On Monday , the co-founder of Kickstarter, Yancey Strickler, announced on Twitter that they have “codified our mission and values at the deepest possible level.”
Kickstarter is a crowdfunding platform that allows ideas, projects, and products to be financially backed by those who would like them to be a reality. At its core, it is a community-driven company and can only thrive if its user-base has faith in the effectiveness of its mission. Therefore, to protect its mission, Kickstarter has legally become a Public Benefit Corporation. This means it will be legally protected as it makes business decisions that put its mission statement first – it cannot be taken to court by shareholders if it puts purpose before profit. A corporation, by contrast, must legally respond to the needs of its shareholders.
Profit and Purpose
This does not make Kickstarter a not-for-profit company.

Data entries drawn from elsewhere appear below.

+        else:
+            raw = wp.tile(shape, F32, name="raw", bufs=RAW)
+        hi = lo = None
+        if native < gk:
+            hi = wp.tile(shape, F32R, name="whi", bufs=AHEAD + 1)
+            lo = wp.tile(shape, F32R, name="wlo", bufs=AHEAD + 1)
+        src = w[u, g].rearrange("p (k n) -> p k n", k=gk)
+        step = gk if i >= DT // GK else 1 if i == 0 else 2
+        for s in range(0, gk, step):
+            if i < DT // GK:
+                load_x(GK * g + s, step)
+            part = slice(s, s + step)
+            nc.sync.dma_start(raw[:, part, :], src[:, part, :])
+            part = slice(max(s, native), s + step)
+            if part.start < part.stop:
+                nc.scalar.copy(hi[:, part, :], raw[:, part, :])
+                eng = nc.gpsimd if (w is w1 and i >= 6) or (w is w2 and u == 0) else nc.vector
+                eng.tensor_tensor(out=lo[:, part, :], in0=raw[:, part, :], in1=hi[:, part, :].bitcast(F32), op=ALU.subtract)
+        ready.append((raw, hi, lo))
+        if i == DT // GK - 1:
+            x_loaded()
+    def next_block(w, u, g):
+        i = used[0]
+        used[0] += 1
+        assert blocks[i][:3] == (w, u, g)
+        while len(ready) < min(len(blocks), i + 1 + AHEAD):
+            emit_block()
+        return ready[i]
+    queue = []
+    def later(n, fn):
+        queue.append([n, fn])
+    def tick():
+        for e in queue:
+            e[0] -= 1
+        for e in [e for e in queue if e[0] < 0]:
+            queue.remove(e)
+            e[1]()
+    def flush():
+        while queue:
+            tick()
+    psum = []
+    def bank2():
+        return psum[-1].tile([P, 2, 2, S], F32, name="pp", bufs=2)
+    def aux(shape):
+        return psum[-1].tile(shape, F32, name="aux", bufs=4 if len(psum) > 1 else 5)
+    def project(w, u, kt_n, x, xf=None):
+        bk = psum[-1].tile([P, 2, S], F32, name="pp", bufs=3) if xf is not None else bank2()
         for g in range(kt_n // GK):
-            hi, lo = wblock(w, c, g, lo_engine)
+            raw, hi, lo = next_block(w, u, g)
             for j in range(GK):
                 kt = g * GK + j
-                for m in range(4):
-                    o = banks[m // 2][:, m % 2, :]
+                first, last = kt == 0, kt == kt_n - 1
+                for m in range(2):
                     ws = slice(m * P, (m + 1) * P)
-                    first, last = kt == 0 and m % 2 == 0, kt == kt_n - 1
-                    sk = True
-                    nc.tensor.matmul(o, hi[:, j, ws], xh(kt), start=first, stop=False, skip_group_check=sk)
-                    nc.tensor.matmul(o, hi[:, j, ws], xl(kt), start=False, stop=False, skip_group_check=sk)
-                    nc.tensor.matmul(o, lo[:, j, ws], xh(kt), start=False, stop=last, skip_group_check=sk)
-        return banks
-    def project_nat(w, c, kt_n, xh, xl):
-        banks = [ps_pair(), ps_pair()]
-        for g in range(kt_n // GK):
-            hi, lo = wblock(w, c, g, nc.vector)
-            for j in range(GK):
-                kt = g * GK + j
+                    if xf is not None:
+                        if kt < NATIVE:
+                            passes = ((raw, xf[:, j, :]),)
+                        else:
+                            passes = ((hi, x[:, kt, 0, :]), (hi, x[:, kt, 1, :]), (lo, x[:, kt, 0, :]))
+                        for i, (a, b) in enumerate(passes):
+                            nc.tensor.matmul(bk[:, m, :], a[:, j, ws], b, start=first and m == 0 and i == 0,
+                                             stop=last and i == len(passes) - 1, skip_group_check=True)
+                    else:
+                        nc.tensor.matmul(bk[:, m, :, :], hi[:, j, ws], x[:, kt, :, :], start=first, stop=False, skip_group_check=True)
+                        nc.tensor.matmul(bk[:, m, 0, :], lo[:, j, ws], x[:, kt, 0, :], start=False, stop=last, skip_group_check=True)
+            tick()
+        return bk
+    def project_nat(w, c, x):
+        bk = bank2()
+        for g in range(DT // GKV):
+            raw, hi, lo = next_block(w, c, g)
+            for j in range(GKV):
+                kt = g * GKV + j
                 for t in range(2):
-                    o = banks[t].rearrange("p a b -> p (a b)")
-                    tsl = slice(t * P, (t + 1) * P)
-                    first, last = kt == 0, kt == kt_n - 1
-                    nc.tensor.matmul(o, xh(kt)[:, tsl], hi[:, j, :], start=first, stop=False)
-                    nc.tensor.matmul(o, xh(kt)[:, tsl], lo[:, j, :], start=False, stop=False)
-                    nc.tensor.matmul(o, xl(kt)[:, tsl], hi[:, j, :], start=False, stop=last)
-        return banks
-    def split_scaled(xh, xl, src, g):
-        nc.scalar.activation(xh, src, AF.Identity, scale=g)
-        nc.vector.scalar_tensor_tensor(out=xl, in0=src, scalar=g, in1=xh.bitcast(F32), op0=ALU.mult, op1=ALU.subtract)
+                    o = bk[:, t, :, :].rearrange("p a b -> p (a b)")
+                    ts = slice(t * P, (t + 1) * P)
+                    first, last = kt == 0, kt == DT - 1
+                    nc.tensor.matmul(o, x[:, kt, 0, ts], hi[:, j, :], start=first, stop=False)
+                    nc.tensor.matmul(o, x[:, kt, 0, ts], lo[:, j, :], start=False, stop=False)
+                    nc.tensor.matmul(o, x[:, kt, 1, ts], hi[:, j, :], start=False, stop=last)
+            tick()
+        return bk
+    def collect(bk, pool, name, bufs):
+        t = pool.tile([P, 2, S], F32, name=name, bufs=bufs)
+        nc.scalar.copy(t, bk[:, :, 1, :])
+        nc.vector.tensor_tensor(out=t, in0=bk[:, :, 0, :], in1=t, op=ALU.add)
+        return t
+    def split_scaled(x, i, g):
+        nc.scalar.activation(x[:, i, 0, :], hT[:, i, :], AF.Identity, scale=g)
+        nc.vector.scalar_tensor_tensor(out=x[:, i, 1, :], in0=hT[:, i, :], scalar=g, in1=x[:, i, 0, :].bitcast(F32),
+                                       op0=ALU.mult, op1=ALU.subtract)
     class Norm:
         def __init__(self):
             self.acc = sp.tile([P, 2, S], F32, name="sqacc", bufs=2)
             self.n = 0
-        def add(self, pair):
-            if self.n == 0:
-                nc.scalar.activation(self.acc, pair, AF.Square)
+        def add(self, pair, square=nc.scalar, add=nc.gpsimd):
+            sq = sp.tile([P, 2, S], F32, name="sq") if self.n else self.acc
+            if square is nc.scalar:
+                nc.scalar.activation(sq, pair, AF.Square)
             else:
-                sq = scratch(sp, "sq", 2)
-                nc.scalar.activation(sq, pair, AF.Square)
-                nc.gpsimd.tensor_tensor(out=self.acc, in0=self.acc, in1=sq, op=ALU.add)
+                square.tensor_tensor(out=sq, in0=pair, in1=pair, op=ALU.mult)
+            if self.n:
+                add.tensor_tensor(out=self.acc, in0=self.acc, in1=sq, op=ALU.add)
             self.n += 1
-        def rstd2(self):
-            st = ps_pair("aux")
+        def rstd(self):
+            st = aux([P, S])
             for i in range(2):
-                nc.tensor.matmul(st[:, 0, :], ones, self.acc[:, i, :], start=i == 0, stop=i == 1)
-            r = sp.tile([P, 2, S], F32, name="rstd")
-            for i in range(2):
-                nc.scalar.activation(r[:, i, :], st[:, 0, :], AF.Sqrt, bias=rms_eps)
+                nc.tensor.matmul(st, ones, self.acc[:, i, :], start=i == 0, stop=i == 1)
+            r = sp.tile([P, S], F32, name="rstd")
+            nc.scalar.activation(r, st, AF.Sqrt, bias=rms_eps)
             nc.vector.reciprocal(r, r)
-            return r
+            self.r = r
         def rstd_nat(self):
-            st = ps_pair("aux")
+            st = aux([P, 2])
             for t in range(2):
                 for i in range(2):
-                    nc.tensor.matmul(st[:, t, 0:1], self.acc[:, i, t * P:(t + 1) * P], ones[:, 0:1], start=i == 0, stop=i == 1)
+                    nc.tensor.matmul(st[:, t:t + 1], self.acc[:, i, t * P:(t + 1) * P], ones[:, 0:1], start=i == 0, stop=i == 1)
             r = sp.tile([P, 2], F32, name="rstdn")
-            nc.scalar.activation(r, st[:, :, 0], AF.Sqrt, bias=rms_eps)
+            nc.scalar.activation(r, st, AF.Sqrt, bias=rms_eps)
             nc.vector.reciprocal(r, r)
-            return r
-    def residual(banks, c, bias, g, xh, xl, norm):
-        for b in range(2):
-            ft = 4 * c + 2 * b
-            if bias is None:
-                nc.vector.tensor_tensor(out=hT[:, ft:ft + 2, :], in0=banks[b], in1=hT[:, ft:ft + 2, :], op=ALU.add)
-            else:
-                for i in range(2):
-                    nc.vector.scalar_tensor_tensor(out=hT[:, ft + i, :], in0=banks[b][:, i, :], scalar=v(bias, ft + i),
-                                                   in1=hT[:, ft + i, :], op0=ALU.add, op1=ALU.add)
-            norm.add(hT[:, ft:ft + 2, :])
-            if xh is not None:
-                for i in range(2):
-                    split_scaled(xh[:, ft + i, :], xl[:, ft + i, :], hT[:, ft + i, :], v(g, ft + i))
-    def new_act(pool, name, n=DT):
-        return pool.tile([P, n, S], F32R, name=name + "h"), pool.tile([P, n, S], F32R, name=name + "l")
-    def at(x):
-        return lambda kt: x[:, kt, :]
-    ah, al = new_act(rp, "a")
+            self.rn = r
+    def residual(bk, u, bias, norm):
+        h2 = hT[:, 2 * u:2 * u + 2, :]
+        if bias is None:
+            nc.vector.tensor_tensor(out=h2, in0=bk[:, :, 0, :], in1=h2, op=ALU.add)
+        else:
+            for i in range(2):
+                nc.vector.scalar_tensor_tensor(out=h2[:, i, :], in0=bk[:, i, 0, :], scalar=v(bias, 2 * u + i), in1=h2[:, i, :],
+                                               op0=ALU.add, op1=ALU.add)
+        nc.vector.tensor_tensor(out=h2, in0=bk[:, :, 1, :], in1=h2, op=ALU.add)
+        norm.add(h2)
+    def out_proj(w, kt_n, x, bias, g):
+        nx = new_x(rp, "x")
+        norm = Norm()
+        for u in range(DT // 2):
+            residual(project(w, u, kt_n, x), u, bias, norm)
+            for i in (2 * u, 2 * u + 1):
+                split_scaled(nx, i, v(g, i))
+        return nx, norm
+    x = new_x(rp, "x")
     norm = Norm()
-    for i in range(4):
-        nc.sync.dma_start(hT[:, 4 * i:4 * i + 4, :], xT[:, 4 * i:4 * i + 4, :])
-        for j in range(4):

Profit is still their goal; but they are now legally obliged to pursue and report on their ‘positive impact on society'. Both aims – profit and community benefit – must be considered by their board when making decisions.
Kickstarter’s founders wrote on their blog this week:
“Companies that believe there are more important goals than maximizing shareholder value have been at odds with the expectation that for-profit companies must exist ultimately for profit above all.”

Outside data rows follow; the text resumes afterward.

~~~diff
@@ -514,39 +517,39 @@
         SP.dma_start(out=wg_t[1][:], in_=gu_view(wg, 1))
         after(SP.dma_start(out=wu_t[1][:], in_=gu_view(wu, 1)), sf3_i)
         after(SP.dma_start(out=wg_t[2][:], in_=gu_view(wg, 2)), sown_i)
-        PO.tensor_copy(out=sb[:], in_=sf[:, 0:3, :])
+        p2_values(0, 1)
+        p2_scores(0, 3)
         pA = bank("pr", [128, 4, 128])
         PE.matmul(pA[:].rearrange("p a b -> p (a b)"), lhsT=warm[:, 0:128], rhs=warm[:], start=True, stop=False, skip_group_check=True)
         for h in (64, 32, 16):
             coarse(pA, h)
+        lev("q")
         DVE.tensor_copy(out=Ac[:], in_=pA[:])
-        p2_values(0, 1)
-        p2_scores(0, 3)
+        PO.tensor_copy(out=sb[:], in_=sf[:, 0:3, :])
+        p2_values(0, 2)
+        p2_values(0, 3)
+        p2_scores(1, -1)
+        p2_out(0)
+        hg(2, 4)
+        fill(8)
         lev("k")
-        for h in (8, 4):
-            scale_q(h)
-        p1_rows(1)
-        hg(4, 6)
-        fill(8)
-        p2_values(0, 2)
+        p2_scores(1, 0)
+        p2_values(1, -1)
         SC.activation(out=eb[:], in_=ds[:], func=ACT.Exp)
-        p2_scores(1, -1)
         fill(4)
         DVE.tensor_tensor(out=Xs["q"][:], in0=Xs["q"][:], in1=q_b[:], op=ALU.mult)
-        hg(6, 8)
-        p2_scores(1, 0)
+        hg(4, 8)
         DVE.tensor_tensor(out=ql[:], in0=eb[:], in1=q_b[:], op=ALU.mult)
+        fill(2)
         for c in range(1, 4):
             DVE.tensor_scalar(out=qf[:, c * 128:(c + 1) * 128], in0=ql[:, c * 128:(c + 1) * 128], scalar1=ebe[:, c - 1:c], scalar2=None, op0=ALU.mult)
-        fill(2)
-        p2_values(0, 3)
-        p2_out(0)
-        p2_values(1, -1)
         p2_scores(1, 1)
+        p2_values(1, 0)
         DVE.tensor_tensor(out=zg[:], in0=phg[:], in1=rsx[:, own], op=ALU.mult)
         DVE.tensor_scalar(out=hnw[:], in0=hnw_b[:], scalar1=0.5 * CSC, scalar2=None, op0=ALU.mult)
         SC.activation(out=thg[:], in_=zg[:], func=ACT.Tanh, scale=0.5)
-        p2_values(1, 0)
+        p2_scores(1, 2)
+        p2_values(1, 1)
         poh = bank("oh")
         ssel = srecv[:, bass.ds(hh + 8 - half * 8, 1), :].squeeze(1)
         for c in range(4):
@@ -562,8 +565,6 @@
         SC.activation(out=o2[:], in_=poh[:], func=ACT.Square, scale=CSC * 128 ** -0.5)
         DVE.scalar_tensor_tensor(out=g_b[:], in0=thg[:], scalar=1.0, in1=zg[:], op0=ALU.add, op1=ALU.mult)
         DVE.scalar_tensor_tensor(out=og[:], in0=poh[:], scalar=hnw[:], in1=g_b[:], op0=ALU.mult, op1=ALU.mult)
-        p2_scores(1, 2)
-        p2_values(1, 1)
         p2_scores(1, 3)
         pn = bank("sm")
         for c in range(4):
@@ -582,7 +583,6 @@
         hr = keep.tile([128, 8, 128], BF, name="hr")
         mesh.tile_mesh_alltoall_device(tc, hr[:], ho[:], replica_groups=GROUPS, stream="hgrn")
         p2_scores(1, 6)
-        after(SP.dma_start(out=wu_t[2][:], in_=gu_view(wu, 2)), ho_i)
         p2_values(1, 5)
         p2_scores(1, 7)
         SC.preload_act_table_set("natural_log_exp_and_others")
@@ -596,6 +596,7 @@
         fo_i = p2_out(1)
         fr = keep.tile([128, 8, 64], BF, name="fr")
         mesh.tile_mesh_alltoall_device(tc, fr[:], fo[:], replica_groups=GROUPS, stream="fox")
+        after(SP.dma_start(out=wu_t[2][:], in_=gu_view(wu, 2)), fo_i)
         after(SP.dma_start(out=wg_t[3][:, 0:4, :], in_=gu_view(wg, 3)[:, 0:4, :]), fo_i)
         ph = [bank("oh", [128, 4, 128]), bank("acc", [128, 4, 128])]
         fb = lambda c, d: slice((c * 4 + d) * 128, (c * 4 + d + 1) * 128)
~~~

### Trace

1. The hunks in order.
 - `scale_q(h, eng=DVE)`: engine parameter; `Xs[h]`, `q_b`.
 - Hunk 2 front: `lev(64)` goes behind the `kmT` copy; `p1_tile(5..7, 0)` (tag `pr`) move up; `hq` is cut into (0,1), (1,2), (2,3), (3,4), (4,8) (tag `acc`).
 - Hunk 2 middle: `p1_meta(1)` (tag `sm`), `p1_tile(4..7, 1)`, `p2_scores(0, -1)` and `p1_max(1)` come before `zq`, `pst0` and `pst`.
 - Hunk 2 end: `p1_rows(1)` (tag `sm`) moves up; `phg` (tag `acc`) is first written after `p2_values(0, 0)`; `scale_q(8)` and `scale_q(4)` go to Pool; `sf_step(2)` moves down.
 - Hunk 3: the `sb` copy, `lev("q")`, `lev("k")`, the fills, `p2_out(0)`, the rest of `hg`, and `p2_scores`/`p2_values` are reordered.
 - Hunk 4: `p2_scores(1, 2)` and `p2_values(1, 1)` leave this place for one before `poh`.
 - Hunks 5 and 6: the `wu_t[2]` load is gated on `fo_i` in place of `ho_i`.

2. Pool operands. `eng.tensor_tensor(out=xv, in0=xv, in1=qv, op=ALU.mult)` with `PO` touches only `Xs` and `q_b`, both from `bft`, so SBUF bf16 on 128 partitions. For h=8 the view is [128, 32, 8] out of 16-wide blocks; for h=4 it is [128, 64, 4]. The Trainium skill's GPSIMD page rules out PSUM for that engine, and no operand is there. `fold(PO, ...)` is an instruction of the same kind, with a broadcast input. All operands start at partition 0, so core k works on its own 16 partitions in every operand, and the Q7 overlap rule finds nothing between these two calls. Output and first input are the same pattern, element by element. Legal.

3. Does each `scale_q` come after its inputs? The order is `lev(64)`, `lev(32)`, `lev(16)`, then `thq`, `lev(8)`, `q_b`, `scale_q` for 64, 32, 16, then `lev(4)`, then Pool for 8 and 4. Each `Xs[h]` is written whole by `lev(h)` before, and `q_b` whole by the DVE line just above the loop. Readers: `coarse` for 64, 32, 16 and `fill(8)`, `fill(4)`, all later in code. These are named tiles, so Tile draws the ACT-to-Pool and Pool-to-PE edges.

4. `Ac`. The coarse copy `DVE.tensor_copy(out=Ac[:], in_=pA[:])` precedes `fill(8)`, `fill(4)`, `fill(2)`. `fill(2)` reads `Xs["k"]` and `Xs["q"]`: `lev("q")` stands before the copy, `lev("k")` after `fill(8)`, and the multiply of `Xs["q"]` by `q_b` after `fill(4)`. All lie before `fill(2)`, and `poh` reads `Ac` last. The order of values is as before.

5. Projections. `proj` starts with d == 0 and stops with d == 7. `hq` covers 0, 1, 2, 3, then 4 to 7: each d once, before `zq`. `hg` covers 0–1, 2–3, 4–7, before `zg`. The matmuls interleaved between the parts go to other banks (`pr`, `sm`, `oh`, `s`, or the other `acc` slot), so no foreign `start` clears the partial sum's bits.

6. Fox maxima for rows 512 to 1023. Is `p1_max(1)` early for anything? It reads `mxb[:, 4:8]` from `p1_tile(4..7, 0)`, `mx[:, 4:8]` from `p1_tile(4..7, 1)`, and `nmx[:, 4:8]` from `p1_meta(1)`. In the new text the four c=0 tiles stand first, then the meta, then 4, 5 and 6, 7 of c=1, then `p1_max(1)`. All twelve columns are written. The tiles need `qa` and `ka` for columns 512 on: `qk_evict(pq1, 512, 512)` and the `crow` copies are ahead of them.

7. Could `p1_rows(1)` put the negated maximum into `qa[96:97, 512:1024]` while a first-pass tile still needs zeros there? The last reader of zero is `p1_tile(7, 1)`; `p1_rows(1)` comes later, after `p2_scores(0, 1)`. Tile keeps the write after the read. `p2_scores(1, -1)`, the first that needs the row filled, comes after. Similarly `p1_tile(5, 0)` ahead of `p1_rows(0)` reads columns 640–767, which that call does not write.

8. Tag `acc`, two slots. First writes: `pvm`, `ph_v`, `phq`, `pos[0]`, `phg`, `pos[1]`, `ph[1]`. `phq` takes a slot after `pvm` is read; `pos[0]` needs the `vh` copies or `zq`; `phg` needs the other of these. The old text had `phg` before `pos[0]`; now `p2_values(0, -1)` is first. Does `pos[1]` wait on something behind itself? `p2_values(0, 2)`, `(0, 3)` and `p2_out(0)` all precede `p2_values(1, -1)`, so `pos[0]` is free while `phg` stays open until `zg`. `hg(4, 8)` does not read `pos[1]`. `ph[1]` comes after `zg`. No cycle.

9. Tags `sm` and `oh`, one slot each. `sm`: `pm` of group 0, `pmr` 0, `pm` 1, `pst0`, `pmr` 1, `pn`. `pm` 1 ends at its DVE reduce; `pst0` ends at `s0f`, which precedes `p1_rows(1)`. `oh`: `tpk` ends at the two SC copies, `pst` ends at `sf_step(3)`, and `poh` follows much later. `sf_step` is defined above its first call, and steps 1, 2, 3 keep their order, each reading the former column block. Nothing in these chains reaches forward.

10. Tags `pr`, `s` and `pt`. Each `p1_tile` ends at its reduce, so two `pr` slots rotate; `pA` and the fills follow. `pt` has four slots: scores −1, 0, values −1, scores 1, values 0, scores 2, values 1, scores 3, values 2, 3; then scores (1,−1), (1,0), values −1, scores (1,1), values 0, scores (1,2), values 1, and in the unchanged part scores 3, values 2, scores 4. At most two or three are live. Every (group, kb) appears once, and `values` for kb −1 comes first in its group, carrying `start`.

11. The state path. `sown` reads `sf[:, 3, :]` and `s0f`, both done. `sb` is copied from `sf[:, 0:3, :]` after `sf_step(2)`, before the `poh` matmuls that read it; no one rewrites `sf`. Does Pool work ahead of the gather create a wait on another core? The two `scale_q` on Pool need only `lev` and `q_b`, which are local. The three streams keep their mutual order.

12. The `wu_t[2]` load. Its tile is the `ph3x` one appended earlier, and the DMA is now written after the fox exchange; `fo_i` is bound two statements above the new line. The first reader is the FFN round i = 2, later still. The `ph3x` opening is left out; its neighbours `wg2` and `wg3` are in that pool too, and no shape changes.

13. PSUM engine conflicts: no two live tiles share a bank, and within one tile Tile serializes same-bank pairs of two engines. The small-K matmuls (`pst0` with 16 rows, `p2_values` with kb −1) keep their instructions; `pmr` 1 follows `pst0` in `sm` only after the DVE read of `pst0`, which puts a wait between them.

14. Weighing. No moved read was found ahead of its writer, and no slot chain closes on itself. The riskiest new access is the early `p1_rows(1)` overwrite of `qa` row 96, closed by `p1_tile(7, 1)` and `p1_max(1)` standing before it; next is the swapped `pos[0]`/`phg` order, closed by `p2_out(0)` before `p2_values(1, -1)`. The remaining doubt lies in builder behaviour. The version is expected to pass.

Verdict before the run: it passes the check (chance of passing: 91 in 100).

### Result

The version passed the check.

While it may seem that making this decision would dissuade shareholders from investing in the company, Kickstarter reported voted ‘unanimously’ to change its legal status.
PBCs in the UK?
Public benefit corporations are a fairly new piece of legislation in the United States, first passed in 2010. Since then, 31 states in the US have passed benefit corporation laws, which speaks of a growing trend of ‘for-profit and for-purpose’ companies. While companies that have changed their legal framework in this way are in the minority, Kickstarter hopes that will inspire others to follow.
Public benefit corporations do not presently exist in the UK. In the UK, 'Companies Limited by Guarantee' have similar legislation, but it is important to note that these are not-for-profits.